Talese had accepted the assignment somewhat reluctantly. A writer of style and dignity, he didn’t want to be pigeonholed as a celebrity journalist, and then of course Sinatra was known to eat journalists for breakfast. But it was the big year, the year of the great chronicles (Billboard would also publish an eighty-nine-page piece on Frank in late November; Look would run a cover story a couple of weeks later), and Jim Mahoney assured Harold Hayes that Sinatra would be agreeable to an interview, and so Talese swallowed his misgivings and flew to the Coast.

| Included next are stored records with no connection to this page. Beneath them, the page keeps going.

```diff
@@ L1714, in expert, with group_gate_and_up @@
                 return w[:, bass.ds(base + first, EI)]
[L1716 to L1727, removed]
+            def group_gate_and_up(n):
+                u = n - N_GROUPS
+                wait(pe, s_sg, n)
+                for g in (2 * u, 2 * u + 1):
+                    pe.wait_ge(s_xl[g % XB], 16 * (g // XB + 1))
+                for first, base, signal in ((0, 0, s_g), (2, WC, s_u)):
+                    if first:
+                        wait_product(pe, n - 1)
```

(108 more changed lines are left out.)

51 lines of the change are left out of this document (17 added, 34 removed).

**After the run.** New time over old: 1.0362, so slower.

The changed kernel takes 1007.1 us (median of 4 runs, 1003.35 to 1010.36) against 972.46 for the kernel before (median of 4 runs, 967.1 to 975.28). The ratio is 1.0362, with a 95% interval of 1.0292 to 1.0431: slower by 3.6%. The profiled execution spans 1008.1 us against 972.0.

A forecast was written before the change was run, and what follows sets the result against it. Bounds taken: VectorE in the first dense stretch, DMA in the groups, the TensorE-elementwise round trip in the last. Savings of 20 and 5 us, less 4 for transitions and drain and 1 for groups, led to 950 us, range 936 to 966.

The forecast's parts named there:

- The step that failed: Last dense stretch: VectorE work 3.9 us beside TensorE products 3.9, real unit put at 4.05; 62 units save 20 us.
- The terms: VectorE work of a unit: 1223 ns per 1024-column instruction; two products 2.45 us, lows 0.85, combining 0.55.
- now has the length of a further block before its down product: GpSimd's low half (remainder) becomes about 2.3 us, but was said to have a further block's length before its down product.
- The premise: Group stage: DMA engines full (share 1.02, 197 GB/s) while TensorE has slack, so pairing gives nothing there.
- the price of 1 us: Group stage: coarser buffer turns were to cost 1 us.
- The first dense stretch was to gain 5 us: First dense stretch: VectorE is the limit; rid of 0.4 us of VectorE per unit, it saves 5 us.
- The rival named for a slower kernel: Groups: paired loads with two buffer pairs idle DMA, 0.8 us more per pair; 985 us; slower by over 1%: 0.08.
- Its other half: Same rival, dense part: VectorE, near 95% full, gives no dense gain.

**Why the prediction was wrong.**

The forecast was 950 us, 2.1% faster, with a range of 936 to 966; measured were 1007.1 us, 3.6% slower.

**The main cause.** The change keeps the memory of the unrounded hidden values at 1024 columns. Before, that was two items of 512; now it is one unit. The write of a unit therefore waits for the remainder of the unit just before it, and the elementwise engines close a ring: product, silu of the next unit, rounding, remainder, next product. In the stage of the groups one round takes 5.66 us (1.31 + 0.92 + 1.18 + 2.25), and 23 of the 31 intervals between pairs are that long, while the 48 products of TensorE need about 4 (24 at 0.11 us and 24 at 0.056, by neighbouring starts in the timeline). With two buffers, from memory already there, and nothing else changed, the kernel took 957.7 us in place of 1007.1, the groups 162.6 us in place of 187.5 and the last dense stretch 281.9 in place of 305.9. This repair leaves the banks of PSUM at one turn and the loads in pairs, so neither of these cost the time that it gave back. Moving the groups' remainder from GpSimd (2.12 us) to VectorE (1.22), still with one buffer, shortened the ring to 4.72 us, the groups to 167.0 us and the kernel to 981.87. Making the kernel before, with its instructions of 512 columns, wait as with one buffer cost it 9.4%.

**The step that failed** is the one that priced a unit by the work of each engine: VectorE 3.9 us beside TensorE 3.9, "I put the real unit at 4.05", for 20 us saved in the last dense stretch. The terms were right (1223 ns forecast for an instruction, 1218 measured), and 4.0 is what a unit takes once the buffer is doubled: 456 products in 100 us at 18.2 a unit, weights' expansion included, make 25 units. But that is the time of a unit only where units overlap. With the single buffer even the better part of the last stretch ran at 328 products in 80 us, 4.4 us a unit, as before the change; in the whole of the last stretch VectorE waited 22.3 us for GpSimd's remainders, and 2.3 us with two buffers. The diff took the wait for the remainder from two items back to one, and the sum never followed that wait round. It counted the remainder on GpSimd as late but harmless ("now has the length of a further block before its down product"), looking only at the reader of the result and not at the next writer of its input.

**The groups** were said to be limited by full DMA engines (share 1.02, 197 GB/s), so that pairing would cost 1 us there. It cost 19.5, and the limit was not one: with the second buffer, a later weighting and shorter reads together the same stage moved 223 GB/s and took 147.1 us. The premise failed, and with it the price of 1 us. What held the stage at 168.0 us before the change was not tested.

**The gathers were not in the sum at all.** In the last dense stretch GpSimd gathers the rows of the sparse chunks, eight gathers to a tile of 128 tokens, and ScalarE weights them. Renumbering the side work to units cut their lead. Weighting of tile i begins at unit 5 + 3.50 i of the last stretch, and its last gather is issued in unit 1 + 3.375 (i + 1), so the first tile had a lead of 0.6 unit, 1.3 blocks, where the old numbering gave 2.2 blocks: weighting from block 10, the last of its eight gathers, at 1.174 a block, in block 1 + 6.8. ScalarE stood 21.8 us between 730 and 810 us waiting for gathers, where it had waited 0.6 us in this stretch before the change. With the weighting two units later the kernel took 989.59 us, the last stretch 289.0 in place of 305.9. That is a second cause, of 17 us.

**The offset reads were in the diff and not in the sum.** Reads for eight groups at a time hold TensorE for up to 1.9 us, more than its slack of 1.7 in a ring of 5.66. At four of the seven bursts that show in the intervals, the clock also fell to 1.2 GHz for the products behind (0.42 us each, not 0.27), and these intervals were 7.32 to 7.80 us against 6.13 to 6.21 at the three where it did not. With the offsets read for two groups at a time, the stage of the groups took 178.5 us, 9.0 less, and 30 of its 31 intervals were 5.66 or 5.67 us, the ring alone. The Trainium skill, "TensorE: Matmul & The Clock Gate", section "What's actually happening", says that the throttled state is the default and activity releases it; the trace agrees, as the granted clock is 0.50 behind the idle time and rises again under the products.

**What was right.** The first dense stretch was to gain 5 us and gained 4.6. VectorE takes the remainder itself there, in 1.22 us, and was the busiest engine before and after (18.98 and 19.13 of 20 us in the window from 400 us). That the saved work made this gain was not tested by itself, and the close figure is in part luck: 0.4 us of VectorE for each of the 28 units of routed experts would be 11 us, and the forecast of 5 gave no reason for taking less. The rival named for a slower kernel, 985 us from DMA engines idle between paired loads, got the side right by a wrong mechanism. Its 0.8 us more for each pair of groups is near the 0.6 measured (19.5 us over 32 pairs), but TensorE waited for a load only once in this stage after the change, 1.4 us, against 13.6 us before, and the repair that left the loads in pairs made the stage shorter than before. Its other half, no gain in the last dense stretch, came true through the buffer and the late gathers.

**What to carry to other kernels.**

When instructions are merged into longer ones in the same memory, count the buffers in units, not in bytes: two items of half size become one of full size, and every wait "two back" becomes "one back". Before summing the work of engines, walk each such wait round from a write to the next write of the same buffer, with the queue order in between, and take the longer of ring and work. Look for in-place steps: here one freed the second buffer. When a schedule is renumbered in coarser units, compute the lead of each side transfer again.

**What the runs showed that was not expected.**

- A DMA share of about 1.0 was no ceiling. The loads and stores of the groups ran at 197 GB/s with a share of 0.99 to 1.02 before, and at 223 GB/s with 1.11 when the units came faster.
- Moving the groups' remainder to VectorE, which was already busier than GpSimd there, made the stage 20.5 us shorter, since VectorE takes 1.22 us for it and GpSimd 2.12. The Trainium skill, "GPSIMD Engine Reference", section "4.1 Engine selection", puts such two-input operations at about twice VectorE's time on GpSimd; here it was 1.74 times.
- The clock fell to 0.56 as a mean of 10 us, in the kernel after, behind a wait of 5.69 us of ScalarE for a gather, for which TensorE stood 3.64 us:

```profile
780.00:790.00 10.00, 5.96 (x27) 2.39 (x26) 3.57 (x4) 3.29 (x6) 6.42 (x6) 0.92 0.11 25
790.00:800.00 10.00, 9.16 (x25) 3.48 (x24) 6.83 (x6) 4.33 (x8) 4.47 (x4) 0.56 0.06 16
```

He arrived in Los Angeles on Sunday, October 31, rented a car from Avis, and checked into the Beverly Wilshire (Esquire, large in format in those days and flush with success, did things in style), where he ogled the pretty chambermaids, had a room-service feast and a bottle of wine, and prepared, not without pleasurable anticipation, to meet with Sinatra, perhaps the next day.
On Monday morning, Mahoney told Talese that Frank Sinatra had a cold and would not be meeting with him soon, or perhaps at all.
It was more than just the cold, the publicist explained. “Cronkite’s doing this thing—this fucking Don Hewitt,” Mahoney sputtered. “This exposé that CBS is doing has got Sinatra very upset.”